Balancing selection at the human salivary agglutinin gene (DMBT1) driven by host-microbe interactions

Abstract

Discovering loci under balancing selection in humans can identify loci with alleles that affect response to the environment and disease. Genome variation data have identified the 5' region of the DMBT1 gene as undergoing balancing selection in humans. DMBT1 encodes the pattern-recognition glycoprotein DMBT1, also known as SALSA, gp340, or salivary agglutinin. DMBT1 binds to a variety of pathogens through a tandemly arranged scavenger receptor cysteine-rich (SRCR) domain, with the number of domains polymorphic in humans.
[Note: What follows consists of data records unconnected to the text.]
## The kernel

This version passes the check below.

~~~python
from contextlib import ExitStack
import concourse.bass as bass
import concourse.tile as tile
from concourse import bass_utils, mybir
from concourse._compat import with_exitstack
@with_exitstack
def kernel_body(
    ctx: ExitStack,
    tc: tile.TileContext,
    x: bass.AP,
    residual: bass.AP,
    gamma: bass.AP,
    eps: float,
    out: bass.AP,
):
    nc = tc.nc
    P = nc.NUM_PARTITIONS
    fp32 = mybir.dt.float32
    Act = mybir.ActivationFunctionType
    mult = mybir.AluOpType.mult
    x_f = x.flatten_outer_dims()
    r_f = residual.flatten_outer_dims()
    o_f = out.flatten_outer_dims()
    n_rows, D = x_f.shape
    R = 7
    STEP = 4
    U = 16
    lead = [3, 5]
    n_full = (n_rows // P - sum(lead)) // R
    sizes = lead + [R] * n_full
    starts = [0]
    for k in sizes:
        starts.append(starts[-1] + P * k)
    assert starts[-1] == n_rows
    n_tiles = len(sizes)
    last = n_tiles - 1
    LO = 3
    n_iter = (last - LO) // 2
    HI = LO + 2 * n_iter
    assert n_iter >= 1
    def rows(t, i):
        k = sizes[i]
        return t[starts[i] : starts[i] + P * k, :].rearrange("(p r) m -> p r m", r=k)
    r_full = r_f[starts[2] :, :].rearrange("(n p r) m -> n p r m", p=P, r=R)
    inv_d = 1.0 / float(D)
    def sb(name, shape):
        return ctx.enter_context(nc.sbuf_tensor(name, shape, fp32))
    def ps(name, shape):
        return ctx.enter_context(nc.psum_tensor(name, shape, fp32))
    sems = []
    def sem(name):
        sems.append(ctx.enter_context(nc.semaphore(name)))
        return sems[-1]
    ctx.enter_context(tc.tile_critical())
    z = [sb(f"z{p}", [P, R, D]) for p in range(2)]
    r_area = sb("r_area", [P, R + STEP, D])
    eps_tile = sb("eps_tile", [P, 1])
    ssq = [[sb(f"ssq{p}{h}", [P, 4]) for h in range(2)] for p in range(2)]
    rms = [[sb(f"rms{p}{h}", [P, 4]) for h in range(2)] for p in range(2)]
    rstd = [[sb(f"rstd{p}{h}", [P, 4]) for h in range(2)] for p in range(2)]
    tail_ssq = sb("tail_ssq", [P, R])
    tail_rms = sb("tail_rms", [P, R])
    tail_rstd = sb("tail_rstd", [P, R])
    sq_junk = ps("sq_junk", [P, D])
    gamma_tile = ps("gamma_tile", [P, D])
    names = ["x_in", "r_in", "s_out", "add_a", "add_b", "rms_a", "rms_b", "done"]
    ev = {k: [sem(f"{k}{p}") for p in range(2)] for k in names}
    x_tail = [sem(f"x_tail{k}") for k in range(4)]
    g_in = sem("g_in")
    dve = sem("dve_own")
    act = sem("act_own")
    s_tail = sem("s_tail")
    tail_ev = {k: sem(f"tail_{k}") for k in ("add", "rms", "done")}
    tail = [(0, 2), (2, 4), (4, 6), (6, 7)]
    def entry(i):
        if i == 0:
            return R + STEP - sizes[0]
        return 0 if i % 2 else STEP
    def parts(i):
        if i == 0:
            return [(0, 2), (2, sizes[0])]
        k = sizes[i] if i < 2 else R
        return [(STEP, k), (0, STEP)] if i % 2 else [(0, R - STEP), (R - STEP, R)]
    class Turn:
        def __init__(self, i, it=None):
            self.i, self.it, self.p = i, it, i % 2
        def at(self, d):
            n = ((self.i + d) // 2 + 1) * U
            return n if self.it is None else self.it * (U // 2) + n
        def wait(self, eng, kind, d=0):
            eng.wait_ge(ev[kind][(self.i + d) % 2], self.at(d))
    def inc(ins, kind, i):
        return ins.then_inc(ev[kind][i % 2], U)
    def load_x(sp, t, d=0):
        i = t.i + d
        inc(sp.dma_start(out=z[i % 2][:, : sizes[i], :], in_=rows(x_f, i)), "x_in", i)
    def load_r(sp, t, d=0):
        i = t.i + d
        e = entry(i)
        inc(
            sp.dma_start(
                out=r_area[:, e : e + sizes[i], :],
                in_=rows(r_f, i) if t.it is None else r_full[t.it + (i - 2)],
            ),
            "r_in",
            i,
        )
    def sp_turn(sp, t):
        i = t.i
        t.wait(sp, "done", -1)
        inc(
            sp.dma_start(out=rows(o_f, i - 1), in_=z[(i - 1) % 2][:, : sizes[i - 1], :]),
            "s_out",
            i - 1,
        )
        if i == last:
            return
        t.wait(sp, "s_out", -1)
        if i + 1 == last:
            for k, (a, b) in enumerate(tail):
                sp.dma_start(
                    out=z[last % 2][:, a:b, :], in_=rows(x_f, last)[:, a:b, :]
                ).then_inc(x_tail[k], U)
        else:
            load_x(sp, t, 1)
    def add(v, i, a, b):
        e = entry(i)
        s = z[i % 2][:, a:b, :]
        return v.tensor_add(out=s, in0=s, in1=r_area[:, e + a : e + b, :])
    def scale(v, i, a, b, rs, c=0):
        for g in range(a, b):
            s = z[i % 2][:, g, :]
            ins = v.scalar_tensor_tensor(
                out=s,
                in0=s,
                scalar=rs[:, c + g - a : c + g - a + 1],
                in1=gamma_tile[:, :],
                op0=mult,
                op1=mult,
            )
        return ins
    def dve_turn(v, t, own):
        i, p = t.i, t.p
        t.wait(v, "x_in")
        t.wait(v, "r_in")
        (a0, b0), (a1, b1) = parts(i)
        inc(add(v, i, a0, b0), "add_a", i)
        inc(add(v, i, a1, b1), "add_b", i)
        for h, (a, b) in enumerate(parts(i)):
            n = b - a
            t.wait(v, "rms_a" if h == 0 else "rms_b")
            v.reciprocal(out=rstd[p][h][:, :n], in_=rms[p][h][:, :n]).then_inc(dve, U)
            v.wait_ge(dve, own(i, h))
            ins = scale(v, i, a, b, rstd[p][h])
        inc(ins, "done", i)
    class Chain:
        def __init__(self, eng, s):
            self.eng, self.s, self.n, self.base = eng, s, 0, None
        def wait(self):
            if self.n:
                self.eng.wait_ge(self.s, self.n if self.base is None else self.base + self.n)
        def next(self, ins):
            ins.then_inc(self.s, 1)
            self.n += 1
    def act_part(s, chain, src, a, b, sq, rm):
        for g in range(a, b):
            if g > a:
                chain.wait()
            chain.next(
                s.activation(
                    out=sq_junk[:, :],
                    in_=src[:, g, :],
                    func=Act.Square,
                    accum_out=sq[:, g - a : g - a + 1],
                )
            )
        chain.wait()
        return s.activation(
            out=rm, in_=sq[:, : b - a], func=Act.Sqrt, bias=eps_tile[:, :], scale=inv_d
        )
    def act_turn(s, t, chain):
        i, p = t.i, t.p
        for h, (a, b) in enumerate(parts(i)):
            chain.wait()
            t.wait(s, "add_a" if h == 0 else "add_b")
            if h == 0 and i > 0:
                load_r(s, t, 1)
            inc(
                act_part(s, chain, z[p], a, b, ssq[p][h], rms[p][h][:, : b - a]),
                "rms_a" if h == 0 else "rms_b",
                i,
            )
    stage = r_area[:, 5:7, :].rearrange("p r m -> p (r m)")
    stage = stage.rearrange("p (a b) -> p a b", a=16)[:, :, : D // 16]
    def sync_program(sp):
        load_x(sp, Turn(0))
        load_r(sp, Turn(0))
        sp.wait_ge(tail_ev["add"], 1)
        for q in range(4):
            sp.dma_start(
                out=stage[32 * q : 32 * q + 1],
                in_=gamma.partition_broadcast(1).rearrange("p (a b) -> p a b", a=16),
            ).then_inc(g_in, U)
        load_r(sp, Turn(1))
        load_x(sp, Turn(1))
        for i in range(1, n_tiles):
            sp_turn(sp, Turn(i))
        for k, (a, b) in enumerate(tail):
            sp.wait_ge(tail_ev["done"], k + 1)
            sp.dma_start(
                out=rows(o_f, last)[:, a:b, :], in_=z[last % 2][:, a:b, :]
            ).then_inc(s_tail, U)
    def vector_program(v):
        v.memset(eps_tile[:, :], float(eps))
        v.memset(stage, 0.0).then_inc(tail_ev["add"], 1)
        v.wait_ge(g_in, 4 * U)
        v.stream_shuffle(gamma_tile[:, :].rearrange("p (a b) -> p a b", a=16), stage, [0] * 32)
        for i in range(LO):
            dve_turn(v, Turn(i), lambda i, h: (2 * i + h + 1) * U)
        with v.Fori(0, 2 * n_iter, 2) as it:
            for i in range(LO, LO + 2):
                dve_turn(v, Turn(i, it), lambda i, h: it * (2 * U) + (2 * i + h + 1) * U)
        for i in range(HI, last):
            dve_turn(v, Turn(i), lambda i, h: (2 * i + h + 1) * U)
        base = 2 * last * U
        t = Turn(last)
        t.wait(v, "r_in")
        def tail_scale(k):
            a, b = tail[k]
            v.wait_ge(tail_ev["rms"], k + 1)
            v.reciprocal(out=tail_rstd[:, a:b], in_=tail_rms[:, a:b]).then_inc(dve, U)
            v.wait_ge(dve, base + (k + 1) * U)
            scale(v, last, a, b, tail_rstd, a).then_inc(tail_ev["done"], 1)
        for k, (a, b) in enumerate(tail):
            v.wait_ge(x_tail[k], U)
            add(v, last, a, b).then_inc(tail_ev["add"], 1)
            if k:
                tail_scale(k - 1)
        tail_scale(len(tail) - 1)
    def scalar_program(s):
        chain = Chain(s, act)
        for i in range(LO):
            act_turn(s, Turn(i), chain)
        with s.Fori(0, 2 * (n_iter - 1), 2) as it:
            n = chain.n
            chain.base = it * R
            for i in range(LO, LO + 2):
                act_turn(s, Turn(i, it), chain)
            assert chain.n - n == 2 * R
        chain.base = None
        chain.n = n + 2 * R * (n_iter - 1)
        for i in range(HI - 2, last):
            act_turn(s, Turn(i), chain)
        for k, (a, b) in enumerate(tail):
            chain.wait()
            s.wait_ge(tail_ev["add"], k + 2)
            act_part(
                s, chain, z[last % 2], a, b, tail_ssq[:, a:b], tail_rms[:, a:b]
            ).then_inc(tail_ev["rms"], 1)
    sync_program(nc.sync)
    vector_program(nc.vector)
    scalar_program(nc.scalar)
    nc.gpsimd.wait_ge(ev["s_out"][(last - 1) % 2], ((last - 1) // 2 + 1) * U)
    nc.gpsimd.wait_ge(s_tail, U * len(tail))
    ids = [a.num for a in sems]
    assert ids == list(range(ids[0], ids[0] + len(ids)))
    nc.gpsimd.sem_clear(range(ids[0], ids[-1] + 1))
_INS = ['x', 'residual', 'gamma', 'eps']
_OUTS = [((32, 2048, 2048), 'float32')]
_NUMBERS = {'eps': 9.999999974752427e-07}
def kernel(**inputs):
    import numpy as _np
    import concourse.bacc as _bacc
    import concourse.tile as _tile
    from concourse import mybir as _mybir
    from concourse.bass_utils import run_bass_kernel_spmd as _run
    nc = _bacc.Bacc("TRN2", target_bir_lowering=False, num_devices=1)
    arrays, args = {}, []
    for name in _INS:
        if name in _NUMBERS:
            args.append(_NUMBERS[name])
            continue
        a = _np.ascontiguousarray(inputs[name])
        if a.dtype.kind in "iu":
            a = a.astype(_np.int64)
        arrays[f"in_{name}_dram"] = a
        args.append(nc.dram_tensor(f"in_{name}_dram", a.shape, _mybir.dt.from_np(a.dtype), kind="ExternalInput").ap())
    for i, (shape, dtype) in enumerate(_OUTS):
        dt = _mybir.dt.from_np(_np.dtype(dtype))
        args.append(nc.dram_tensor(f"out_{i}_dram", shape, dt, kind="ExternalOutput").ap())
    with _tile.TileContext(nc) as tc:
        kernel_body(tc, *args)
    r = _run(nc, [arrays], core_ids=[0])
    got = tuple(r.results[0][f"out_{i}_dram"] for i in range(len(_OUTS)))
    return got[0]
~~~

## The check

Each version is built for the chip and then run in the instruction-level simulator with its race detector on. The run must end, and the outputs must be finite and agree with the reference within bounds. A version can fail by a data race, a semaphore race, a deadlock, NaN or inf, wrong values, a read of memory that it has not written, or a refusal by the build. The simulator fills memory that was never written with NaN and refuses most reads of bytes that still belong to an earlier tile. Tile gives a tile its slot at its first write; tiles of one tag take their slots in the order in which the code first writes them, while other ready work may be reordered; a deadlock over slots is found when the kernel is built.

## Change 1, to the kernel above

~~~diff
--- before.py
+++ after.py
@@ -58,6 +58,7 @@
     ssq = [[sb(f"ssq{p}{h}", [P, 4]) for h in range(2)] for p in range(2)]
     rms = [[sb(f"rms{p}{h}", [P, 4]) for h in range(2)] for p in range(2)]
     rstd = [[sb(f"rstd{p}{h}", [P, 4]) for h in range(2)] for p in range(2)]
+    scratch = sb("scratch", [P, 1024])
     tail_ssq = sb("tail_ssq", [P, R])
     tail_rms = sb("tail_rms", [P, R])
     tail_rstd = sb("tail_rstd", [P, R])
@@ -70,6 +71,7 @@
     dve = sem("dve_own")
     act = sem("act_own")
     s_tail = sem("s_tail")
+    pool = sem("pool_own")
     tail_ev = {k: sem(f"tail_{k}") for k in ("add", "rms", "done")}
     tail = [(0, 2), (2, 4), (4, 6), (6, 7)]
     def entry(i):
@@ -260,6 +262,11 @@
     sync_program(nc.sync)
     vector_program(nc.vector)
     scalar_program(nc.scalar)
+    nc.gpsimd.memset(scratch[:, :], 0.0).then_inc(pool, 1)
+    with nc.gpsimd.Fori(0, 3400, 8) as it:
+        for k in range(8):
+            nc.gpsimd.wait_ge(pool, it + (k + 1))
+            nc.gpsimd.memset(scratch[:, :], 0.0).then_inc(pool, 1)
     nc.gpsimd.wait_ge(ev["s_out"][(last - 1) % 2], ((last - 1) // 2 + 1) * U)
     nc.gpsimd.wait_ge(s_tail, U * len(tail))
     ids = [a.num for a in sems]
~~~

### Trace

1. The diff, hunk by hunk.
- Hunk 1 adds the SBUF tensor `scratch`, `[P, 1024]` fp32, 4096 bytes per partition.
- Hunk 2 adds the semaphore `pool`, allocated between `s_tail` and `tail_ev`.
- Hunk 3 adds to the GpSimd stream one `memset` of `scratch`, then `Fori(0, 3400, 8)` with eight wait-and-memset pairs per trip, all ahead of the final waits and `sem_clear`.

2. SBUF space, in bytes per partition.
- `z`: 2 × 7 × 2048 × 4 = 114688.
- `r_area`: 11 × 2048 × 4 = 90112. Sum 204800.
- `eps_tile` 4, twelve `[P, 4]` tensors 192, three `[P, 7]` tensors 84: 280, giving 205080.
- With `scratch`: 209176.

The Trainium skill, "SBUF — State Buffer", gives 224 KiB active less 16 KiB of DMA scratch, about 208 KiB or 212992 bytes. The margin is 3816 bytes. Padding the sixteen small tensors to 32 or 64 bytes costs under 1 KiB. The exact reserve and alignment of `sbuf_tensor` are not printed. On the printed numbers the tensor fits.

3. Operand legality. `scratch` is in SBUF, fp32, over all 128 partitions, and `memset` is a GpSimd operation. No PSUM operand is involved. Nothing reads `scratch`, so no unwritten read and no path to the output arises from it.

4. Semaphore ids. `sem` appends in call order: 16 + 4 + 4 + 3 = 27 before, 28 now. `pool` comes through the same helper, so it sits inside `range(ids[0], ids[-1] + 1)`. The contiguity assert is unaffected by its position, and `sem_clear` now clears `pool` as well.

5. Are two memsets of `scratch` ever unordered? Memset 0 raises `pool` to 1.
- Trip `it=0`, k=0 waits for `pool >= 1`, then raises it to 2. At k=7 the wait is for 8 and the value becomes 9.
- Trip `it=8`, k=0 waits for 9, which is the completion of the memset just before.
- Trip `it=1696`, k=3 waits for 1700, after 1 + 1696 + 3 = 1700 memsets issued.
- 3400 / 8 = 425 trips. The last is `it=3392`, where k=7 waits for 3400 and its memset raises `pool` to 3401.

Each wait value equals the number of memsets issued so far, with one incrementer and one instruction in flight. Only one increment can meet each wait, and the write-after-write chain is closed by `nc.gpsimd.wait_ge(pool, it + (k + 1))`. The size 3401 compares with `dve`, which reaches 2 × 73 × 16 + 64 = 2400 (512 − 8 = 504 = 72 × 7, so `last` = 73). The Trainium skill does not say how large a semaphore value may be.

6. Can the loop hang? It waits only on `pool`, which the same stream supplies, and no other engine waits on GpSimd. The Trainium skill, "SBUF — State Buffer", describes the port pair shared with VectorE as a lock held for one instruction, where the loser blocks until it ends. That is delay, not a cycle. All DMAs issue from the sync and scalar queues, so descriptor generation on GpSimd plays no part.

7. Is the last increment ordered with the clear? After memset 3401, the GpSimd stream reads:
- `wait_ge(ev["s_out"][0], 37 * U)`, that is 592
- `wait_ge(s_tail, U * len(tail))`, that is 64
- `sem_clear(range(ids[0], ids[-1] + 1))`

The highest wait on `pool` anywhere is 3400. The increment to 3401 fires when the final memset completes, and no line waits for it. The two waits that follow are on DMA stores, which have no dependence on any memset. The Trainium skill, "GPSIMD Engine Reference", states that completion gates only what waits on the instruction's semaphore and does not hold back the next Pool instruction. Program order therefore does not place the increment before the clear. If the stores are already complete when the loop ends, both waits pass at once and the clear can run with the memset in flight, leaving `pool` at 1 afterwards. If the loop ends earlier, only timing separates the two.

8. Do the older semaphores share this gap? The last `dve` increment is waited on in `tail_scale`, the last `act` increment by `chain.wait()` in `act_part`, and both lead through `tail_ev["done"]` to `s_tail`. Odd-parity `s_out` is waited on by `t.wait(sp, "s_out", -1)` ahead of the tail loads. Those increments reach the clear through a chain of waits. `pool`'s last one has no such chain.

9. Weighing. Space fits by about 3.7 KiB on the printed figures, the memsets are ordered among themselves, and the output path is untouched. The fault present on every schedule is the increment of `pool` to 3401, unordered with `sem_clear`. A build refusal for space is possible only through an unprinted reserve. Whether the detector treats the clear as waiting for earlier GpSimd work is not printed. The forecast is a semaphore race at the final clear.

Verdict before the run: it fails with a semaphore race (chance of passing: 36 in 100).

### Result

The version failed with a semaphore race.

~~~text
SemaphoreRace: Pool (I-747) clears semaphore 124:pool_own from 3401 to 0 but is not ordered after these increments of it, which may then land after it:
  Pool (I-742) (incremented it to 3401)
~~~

We show that the signal of balancing selection is driven by one haplotype usually carrying a shorter SRCR repeat and another usually carrying a longer SRCR repeat. DMBT1 encoded by a shorter SRCR repeat allele does not bind a cariogenic and invasive Streptococcus mutans strain, in contrast to the long SRCR allele that shows binding. Our results suggest that balancing selection at DMBT1 is due to host-microbe interactions of encoded SRCR tandem repeat alleles.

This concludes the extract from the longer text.